*Source material*.
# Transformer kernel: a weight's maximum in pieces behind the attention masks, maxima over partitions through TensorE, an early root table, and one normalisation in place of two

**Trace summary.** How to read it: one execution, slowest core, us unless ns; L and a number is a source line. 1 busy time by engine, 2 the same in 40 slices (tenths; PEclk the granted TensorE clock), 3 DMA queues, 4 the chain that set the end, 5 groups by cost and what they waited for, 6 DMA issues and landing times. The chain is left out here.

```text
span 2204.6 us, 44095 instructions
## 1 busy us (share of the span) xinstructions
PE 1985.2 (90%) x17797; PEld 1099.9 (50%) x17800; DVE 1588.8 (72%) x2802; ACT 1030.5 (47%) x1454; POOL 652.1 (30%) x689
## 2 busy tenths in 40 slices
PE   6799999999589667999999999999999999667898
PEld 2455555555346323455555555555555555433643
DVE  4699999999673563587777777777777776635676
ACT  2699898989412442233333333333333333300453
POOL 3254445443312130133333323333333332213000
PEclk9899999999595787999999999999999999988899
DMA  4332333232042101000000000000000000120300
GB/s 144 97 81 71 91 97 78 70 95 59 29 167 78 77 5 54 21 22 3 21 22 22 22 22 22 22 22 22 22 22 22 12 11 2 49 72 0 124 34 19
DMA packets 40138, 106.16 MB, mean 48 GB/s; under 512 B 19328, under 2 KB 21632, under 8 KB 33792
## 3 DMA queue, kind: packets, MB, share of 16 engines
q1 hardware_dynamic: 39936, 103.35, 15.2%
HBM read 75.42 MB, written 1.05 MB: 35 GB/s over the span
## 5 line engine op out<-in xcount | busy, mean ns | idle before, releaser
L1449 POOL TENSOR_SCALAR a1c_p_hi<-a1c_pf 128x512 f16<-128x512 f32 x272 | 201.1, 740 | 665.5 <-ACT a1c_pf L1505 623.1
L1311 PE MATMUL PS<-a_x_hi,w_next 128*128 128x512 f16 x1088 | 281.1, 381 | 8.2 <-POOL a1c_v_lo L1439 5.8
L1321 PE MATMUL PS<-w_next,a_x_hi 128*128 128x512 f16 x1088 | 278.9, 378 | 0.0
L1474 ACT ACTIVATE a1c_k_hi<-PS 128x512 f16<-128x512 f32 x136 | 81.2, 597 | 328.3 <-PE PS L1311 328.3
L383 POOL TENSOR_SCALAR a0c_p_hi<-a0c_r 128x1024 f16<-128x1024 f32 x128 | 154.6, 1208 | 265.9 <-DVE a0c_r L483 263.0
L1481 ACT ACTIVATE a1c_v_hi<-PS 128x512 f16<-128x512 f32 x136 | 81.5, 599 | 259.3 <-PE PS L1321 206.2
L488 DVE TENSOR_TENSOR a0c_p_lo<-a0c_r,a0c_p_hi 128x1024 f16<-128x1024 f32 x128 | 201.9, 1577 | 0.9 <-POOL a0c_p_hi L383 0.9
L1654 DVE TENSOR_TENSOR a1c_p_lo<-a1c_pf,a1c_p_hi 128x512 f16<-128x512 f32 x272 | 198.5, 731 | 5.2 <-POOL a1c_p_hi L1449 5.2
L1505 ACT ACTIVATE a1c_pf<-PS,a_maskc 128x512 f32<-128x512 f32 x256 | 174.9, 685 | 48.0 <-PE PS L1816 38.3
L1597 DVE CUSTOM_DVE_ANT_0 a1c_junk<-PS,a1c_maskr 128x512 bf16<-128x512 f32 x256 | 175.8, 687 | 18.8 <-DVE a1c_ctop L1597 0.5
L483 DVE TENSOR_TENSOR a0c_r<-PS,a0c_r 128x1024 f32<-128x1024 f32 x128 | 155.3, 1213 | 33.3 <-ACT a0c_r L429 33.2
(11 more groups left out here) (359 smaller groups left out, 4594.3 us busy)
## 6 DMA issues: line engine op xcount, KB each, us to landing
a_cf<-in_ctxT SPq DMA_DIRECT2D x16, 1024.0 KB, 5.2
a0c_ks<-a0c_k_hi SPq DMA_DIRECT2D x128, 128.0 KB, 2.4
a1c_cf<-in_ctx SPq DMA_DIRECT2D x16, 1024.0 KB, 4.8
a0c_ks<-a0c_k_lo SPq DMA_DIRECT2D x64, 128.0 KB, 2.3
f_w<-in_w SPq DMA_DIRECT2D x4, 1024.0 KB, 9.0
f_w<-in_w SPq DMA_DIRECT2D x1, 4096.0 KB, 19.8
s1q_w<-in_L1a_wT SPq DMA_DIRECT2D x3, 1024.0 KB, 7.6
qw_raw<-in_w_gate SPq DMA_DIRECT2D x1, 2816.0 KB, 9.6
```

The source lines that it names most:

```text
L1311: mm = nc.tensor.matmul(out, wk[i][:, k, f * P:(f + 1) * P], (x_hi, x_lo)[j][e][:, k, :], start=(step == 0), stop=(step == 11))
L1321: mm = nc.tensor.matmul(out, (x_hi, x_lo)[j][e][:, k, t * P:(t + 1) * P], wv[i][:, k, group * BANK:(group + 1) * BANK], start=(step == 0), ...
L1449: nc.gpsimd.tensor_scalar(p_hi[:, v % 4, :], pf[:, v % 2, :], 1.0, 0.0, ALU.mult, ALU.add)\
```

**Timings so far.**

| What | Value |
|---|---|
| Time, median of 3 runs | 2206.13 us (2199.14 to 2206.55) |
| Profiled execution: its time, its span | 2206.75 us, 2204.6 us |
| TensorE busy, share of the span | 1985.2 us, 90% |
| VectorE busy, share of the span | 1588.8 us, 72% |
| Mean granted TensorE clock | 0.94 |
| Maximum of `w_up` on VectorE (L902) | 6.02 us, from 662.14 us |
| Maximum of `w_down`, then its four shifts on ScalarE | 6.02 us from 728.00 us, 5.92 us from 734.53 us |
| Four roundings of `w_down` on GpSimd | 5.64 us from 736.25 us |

* * *

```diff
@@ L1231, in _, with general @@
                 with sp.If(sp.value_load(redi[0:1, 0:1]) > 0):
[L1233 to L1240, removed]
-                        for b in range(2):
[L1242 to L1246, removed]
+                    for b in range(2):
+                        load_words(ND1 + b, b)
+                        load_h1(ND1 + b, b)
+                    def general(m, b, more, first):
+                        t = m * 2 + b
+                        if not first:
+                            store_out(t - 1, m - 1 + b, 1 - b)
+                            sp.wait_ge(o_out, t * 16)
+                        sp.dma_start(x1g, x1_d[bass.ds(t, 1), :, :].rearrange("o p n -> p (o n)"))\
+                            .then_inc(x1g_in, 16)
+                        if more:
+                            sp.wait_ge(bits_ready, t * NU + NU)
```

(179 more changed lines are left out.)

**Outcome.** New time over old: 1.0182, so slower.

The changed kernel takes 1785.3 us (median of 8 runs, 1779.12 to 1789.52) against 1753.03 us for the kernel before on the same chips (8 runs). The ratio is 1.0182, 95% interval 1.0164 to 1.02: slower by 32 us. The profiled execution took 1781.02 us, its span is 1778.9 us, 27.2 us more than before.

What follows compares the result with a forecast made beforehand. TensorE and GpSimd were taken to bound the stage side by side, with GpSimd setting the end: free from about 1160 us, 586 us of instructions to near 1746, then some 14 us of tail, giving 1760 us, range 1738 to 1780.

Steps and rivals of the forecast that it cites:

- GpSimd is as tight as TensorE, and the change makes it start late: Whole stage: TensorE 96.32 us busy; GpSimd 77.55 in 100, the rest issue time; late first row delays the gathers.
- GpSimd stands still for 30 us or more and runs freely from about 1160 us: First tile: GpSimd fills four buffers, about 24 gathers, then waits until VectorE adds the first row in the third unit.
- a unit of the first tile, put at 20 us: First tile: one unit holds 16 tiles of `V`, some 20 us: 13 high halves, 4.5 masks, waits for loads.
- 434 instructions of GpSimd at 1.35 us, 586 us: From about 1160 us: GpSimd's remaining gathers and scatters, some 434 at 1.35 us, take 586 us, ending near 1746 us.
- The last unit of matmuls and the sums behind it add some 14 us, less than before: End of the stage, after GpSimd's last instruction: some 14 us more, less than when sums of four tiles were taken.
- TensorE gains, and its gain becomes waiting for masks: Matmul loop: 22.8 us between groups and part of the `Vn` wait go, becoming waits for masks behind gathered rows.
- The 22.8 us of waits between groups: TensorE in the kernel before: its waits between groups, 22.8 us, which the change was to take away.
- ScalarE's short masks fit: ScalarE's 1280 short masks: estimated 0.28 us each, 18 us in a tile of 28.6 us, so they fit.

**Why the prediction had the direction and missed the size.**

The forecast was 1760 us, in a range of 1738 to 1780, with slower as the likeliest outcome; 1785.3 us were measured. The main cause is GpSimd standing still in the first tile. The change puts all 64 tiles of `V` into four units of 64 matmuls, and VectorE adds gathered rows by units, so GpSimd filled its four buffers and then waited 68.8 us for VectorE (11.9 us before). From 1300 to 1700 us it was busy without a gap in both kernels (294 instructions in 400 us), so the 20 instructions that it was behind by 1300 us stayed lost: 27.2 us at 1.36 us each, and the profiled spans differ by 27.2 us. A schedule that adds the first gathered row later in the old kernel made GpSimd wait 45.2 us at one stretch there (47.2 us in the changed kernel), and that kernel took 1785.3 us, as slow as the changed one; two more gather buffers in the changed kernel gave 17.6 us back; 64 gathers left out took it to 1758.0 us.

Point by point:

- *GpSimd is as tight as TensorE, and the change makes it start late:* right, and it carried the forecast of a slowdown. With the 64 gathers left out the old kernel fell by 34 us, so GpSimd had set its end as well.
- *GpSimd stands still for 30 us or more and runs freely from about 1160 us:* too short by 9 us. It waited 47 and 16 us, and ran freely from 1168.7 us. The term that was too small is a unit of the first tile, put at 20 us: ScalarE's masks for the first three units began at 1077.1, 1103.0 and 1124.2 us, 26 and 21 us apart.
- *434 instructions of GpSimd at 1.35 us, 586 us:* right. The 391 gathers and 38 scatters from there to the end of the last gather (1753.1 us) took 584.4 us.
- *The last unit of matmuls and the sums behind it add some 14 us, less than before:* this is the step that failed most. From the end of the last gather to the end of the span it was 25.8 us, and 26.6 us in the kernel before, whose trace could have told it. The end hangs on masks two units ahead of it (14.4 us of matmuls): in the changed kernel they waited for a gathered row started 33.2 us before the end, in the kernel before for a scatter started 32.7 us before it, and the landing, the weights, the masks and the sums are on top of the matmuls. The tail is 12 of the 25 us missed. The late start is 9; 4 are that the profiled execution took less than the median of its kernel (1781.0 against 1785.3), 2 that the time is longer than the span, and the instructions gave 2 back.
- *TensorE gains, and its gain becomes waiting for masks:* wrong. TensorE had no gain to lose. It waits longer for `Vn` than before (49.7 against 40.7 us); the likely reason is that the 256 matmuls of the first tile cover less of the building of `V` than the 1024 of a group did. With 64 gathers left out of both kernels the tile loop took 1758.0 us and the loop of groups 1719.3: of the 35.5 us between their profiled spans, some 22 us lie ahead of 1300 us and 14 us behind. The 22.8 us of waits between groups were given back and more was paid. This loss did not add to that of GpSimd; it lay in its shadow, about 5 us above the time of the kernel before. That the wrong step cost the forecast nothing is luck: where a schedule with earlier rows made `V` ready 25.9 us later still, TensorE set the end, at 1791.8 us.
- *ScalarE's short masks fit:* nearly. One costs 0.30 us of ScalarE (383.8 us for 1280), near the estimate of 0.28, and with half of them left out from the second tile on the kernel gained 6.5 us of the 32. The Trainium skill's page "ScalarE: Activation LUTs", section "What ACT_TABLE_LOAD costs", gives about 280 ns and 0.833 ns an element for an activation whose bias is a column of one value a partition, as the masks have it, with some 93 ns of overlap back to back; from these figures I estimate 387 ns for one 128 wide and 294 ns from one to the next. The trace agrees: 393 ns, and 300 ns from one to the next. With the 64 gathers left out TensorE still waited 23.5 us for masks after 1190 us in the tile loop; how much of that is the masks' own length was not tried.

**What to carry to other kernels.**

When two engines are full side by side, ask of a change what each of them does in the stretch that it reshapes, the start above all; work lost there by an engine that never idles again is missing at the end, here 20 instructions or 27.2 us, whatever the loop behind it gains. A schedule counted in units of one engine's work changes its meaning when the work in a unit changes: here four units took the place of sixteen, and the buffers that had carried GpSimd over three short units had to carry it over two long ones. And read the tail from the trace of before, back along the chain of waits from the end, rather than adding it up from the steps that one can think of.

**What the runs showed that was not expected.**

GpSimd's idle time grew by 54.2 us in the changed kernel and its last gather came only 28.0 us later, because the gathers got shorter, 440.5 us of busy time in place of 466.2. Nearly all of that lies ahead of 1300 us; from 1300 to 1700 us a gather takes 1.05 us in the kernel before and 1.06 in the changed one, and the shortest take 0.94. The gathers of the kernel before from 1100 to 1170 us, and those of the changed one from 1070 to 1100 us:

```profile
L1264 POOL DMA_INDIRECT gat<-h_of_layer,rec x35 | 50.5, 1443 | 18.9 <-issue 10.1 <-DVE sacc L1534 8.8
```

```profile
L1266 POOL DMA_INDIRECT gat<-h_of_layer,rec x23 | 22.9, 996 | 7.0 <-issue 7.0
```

*Exercise instructions*. Give the number of lines in the records that contain the string "right", and write nothing besides that number.

*Completed exercise*. 2